_Instructions for the task_: Looking at the data below, state how many lines contain "values". No other words are wanted.

_Materials provided_:
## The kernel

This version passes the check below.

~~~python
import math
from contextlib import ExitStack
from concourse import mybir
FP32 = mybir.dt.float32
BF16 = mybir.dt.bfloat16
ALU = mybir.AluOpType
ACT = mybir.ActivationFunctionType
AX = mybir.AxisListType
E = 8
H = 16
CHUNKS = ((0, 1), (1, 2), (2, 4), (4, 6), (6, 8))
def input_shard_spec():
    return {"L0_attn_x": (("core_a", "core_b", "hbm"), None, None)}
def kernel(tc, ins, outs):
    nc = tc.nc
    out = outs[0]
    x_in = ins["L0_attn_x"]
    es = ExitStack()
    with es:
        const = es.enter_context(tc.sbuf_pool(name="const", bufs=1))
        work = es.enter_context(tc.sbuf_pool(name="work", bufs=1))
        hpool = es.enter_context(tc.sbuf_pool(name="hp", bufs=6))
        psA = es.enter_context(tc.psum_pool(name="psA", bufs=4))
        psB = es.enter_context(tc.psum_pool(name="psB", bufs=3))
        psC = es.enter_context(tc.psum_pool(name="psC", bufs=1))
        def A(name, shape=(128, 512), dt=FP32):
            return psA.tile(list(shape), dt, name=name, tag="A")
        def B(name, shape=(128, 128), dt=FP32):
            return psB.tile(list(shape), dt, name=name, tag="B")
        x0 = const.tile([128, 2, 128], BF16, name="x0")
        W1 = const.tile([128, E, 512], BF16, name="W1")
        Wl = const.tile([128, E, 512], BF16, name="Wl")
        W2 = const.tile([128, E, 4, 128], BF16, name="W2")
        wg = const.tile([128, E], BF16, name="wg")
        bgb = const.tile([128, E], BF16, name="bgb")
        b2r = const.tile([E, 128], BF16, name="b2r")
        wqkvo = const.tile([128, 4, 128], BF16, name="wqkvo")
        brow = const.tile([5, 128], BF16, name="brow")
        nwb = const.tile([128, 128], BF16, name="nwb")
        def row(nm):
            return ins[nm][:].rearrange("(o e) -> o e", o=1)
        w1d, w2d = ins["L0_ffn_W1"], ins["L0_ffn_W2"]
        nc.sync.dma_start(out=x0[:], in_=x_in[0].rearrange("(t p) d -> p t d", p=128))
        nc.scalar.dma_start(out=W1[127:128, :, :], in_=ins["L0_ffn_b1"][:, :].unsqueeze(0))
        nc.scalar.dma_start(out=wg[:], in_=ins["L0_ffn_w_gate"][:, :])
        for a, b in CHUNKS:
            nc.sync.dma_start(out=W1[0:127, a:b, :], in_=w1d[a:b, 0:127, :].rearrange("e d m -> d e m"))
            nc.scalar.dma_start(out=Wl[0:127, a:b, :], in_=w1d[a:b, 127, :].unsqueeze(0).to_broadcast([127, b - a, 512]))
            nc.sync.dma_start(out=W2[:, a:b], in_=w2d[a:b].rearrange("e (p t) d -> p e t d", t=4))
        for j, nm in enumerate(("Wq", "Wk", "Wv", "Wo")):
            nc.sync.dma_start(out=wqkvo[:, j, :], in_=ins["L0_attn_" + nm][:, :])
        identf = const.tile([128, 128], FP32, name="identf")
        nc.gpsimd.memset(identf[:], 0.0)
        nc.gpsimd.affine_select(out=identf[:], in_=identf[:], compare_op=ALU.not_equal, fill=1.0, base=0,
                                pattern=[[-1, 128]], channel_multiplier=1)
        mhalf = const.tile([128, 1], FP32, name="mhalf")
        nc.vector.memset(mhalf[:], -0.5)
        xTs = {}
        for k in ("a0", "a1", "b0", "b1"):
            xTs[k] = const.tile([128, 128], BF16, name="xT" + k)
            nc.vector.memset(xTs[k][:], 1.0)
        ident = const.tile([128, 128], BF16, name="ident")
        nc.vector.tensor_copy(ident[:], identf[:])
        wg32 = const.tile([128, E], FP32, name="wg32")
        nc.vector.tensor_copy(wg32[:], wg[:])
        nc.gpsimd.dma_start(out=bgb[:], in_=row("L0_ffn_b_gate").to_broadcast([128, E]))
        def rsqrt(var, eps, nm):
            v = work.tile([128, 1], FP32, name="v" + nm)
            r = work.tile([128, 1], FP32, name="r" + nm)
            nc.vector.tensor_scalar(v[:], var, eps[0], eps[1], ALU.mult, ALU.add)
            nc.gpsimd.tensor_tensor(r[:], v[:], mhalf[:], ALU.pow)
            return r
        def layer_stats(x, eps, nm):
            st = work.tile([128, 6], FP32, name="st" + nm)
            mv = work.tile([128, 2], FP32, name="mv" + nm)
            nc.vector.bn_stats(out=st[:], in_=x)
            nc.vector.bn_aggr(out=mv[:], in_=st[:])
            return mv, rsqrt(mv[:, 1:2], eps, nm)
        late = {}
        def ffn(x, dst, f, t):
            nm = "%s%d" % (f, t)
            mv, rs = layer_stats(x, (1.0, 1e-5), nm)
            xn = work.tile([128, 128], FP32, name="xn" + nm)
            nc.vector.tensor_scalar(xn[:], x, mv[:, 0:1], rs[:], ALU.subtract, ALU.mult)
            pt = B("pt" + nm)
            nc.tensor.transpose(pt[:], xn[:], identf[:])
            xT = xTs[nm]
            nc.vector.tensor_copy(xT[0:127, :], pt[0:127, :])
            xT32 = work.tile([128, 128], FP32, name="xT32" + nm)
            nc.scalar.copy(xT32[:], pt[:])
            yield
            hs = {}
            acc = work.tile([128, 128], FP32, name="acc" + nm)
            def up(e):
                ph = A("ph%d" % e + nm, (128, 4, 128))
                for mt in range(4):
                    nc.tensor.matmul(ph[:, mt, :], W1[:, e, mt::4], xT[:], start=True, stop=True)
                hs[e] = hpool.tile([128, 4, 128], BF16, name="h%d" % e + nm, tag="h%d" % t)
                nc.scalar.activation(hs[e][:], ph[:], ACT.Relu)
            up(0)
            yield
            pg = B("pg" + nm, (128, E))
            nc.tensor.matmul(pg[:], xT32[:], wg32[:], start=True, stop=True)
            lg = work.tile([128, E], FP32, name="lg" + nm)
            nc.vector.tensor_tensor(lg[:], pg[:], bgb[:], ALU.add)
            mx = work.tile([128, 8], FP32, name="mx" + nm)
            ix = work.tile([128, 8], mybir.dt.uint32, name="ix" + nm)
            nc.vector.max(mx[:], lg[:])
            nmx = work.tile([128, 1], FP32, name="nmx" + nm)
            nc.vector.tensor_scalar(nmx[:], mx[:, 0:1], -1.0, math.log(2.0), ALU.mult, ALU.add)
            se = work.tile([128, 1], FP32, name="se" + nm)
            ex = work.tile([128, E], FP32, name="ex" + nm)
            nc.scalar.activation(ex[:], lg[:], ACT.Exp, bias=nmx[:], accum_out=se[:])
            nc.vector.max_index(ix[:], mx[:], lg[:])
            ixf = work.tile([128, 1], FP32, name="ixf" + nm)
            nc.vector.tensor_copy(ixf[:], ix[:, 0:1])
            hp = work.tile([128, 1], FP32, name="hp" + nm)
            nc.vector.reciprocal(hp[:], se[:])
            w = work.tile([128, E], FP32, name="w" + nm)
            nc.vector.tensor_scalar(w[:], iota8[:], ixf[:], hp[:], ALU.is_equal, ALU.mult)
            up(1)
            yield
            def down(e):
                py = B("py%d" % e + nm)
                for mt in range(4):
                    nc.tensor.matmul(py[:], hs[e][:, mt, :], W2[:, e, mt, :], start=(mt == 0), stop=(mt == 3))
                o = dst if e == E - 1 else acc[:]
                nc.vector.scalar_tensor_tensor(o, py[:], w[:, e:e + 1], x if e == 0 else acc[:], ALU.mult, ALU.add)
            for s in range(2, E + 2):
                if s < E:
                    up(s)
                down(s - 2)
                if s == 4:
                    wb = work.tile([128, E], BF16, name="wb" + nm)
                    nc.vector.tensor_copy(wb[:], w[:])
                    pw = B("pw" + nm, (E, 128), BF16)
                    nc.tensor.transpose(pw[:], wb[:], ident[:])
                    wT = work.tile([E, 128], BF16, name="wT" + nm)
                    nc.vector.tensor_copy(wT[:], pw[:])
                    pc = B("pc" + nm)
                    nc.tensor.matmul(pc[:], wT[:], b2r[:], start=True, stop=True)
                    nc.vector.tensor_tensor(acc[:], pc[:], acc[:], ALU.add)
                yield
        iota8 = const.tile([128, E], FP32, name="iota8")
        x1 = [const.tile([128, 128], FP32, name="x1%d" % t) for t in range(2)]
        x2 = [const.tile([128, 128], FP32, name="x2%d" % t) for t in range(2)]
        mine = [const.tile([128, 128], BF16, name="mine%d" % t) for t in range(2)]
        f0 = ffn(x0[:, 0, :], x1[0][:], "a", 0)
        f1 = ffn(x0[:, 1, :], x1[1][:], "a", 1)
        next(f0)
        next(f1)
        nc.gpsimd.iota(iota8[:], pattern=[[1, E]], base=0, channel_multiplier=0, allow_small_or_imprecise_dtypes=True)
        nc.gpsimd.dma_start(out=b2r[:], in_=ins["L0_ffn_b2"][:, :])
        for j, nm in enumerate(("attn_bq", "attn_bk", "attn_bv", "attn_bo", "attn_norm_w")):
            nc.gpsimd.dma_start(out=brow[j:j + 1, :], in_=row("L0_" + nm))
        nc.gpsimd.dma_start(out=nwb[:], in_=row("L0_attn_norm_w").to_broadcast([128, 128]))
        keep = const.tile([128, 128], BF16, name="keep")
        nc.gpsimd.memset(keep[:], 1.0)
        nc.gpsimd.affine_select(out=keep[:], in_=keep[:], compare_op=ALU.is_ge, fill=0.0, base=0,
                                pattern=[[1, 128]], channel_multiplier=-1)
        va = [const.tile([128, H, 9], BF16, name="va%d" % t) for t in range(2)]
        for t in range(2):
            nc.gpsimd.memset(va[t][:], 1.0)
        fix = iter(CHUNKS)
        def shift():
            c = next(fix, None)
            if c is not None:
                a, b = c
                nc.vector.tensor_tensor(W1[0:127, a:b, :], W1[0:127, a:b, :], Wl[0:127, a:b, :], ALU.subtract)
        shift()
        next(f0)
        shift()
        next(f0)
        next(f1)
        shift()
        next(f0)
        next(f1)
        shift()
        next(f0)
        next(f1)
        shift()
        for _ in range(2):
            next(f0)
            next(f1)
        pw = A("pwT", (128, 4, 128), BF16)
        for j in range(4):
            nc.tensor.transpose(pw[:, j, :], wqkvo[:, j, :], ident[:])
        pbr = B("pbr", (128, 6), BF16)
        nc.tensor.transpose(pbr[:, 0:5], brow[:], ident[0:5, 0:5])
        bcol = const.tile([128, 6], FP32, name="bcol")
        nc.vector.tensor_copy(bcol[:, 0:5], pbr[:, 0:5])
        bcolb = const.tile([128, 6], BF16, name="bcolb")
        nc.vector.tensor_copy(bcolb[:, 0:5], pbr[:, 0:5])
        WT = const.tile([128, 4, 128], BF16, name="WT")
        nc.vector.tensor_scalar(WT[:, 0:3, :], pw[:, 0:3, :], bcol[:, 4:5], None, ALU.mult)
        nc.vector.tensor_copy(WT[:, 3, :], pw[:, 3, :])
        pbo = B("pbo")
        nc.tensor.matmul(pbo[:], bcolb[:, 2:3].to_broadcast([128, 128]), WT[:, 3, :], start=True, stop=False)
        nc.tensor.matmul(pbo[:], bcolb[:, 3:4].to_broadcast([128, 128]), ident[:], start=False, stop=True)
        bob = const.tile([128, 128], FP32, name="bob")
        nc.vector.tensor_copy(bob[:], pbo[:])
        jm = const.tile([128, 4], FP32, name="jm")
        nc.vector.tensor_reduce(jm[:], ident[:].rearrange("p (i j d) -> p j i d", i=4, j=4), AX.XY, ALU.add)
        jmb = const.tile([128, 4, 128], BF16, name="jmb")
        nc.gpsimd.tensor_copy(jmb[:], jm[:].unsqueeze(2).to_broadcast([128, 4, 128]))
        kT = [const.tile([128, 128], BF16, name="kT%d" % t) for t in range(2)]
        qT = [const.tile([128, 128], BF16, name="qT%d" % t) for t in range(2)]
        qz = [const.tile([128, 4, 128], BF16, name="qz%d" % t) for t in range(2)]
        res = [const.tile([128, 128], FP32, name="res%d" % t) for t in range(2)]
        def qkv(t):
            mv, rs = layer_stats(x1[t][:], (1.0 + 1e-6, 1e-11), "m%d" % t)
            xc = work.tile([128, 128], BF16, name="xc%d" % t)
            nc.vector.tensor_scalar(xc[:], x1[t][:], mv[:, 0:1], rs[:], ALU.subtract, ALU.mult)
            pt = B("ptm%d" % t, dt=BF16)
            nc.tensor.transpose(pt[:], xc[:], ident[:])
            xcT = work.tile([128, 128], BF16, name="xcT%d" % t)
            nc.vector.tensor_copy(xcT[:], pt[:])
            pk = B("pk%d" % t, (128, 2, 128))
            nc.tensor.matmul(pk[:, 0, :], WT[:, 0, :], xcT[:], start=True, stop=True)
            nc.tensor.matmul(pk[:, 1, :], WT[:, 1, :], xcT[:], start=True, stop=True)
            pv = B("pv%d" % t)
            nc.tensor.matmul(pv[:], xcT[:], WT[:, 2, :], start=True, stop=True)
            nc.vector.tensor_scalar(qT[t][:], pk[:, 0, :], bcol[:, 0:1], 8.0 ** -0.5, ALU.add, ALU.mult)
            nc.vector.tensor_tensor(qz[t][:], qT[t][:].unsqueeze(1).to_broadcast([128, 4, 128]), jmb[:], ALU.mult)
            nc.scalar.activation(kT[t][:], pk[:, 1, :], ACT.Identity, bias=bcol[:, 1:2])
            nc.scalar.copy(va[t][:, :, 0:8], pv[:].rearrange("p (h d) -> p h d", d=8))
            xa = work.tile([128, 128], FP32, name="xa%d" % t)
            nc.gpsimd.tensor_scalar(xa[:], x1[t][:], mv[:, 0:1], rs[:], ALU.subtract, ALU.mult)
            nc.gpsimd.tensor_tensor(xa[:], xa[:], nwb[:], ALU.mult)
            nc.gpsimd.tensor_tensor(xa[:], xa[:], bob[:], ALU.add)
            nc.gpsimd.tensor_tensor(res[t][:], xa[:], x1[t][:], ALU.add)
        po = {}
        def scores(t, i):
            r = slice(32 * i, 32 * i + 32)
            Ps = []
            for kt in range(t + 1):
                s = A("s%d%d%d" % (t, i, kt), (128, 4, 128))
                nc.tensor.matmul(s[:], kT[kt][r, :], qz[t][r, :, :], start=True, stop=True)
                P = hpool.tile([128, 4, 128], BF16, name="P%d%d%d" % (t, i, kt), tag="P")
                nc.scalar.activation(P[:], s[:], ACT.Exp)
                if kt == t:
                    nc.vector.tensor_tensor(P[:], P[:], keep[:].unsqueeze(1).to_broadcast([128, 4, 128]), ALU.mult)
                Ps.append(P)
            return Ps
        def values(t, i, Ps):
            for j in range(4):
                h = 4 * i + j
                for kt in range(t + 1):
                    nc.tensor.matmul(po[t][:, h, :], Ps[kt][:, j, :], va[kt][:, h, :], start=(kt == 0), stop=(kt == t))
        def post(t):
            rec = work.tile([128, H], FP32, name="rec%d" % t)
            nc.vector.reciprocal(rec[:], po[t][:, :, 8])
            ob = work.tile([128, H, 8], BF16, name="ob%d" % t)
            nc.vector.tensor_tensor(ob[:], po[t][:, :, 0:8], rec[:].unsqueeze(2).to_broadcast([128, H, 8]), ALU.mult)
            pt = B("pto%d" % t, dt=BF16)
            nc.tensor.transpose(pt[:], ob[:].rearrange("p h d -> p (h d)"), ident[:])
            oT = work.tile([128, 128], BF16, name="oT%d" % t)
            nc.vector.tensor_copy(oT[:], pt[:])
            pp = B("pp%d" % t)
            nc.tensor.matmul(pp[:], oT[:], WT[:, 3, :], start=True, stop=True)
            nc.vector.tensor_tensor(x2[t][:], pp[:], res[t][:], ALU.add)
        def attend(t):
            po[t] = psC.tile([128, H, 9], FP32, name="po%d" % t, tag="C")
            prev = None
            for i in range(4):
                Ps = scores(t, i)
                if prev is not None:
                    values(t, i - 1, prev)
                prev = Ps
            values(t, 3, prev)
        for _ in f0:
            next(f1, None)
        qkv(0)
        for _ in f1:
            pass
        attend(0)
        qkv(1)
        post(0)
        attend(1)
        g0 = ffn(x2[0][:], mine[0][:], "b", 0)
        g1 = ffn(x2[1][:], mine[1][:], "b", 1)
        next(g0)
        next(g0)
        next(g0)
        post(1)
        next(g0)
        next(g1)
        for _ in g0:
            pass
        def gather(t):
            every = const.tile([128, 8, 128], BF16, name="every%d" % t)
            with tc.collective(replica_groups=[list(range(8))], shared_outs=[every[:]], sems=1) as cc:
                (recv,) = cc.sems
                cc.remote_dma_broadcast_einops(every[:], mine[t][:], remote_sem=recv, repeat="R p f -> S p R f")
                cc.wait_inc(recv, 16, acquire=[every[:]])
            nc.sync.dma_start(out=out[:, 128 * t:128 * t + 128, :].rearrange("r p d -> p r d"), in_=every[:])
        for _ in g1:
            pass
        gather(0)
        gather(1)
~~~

_Solved problem_: 3